The following code works for me:

using CodecXz

const FILENAME="data/log_8700W_8ms.csv.xz"

stream = open(FILENAME)
output = open(FILENAME[1:end-3],"w")
for line in eachline(XzDecompressorStream(stream))
    println(output, line)
end
close(stream)
close(output)

But it will work only for decompressing text files.

How can it be generalized for any files?

What do you mean by “any file”? Code you wrote is generic enough, there should be no difference in decompressing text or any other file (in the end of the day all files are just text).

I mean, eachline will only work if the stream contains line delimiters, or am I wrong?

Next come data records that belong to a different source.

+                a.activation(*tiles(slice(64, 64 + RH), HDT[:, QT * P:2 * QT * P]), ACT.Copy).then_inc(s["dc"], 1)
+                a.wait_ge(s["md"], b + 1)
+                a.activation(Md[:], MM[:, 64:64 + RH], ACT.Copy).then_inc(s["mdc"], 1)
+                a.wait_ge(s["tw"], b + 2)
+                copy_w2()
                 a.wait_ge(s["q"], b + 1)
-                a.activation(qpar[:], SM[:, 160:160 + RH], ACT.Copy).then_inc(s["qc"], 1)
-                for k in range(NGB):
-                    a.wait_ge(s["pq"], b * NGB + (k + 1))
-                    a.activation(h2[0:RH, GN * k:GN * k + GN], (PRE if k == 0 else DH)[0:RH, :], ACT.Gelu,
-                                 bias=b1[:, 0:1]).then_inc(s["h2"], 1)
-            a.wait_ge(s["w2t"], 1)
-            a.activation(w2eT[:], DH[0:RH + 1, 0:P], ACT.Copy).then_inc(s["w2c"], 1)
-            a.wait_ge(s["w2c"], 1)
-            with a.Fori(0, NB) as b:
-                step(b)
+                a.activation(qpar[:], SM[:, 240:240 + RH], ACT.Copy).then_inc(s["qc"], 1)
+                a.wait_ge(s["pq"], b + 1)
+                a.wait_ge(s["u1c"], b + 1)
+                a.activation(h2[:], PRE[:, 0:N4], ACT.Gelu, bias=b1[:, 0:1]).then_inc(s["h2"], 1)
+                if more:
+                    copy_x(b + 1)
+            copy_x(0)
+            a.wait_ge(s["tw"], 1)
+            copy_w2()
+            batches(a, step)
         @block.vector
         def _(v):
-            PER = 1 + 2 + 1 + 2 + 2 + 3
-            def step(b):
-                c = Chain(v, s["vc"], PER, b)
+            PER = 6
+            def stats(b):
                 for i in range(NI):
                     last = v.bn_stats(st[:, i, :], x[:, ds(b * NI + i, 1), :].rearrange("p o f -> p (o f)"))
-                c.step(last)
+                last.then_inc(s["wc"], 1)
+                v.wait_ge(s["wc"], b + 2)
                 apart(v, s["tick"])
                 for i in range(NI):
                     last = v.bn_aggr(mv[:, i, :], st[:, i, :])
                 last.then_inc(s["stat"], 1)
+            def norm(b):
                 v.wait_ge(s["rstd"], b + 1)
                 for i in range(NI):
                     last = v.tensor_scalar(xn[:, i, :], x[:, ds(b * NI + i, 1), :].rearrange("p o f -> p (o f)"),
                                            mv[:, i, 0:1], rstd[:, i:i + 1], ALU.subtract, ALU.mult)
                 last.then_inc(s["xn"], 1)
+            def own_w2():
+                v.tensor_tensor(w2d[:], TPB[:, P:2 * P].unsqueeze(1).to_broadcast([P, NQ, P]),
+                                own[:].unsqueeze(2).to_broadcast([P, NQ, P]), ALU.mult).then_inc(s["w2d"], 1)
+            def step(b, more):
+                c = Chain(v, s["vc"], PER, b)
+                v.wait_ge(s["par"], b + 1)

Ah, that’s the best part actually! Since TranscodingStream produces IO object, all General IO applies. It doesn’t matter whether it is compressed data or not at this point.

All what follows depends on packages that you use or procedure that you need to implement. You can materialize data as Vector{UInt8} or any other data format. Or maybe your package can accept this IO object and you can forget about compressed data processing completely.

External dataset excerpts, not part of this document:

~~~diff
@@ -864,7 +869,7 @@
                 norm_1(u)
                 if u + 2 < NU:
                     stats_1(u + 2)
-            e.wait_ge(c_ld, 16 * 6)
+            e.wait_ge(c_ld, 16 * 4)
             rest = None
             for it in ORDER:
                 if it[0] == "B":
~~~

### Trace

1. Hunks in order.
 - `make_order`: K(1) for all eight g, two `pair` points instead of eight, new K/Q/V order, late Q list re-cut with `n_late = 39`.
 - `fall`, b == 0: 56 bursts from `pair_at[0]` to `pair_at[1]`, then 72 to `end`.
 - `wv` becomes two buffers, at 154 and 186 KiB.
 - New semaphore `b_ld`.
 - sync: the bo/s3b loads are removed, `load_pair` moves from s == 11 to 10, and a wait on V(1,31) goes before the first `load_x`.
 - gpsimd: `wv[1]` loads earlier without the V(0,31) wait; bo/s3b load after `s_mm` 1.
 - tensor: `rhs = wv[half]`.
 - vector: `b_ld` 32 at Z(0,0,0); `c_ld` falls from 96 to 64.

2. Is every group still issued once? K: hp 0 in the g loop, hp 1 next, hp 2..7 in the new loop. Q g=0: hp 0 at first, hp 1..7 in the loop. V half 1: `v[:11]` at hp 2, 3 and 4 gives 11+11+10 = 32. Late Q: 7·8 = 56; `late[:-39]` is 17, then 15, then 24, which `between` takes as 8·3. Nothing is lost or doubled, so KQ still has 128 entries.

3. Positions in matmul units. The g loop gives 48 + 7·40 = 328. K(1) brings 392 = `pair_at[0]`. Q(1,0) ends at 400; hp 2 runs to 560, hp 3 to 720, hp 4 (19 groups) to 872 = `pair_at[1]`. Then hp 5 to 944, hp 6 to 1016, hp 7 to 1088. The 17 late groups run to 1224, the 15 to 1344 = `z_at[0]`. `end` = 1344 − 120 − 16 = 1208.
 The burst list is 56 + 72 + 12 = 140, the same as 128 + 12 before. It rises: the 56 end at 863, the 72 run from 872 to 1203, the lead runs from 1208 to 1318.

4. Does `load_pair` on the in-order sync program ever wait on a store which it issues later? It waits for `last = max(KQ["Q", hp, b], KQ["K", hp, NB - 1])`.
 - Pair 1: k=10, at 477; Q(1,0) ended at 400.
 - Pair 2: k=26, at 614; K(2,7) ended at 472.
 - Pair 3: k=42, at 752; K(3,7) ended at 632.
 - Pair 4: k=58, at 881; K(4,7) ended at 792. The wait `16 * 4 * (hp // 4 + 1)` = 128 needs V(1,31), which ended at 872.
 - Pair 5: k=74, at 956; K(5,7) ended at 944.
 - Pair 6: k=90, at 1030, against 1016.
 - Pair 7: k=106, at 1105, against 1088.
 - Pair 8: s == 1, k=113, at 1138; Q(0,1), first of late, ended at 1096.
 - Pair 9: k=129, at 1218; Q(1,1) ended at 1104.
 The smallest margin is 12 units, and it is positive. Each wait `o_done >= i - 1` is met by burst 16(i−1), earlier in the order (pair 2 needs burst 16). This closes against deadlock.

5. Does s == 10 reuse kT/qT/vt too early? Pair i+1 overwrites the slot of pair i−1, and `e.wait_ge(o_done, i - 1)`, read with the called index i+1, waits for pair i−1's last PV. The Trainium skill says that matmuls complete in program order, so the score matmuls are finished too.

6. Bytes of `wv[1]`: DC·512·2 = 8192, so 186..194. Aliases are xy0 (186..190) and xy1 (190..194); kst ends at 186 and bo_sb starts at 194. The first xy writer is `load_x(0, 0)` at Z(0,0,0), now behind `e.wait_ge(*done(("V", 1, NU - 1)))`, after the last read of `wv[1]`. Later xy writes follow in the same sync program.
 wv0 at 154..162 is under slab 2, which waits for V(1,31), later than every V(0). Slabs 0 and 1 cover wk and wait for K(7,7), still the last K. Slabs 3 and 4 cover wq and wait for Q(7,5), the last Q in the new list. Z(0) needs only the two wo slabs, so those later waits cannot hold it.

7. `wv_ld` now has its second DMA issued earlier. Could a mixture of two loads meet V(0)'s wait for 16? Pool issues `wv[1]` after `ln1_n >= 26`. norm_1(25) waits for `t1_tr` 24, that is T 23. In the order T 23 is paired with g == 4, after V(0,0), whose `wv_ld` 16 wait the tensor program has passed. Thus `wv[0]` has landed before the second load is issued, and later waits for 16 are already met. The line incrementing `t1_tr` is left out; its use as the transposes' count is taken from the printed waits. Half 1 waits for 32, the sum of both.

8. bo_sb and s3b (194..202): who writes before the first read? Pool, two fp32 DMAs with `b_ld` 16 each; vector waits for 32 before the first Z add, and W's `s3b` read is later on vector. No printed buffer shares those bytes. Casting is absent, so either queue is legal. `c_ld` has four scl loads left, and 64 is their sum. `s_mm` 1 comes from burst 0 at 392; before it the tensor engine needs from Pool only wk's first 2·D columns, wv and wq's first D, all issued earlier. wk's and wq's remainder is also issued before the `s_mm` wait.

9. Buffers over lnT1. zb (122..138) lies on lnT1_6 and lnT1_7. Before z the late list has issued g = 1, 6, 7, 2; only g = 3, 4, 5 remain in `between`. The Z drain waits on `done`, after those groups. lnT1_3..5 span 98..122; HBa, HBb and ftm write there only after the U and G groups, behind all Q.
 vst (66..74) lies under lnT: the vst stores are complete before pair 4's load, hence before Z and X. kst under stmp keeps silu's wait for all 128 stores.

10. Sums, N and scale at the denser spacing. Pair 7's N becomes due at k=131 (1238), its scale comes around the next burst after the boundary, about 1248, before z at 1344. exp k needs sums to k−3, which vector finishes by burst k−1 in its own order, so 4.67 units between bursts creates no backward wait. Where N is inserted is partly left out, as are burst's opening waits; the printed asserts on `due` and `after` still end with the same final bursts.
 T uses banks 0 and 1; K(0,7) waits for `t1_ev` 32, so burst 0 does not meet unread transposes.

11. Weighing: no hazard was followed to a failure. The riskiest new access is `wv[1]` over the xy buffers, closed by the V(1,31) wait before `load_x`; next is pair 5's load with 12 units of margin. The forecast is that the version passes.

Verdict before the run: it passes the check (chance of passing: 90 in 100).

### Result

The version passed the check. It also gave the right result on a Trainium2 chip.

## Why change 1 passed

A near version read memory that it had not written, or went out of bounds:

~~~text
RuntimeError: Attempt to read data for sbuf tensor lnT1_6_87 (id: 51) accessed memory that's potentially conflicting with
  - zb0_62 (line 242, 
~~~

As an example, consider following xz arrow manipulations

using CodecXz
using Arrow
using Tables

x = [(; a = 1, b = 2)]
Arrow.write("x.arrow", x)

Here we switch to shell and compress data manually. It can be done with the CodecXz of course, but we pretend that this is external file.

sh> xz x.arrow

and back to Julia

julia> stream = XzDecompressorStream(open("x.arrow.xz"))
TranscodingStreams.TranscodingStream{XzDecompressor, IOStream}(<mode=idle>)

# we can materialize uncompressed data as Vector{UInt8}
julia> read(stream)
610-element Vector{UInt8}:
 0x41
 0x52
 0x52
    â‹®

# we can read it as a String (which is weird of course, since it is binary file)
julia> read(stream, String)
"ARROW1\0\0\xff\xff\xff\xff\xa8\0\0\0\x10\0\0\0\0\0\n\0\f\0\n\0\b\0\x04\0\n\0\0\0\x10\0\0\0\x01\
0\x04\0\b\0\b\0\0\0\x04\0\b\0\0\0\x04\0\0\0\x02\0\0\0D\0\0\0\x04\0\0\0\xd4\xff\xff\xff\x10\0\0\0..."

# and we can read it back as Julia data
julia> Arrow.Table(stream) |> Tables.rowtable
1-element Vector{NamedTuple{(:a, :b), Tuple{Int64, Int64}}}:
 (a = 1, b = 2)

One small note: in these manipulations, before each read I actually use stream = XzDecompressorStream(open("x.arrow.xz")) command, because you can’t read twice from the same stream. I just omit it for simplicity.

2 Likes

The only functions in your snippet that care about line delimiters are eachline and println. For example, read(XzDecompressorStream(stream)) would read the whole decompressed content as a vector of raw bytes.

1 Like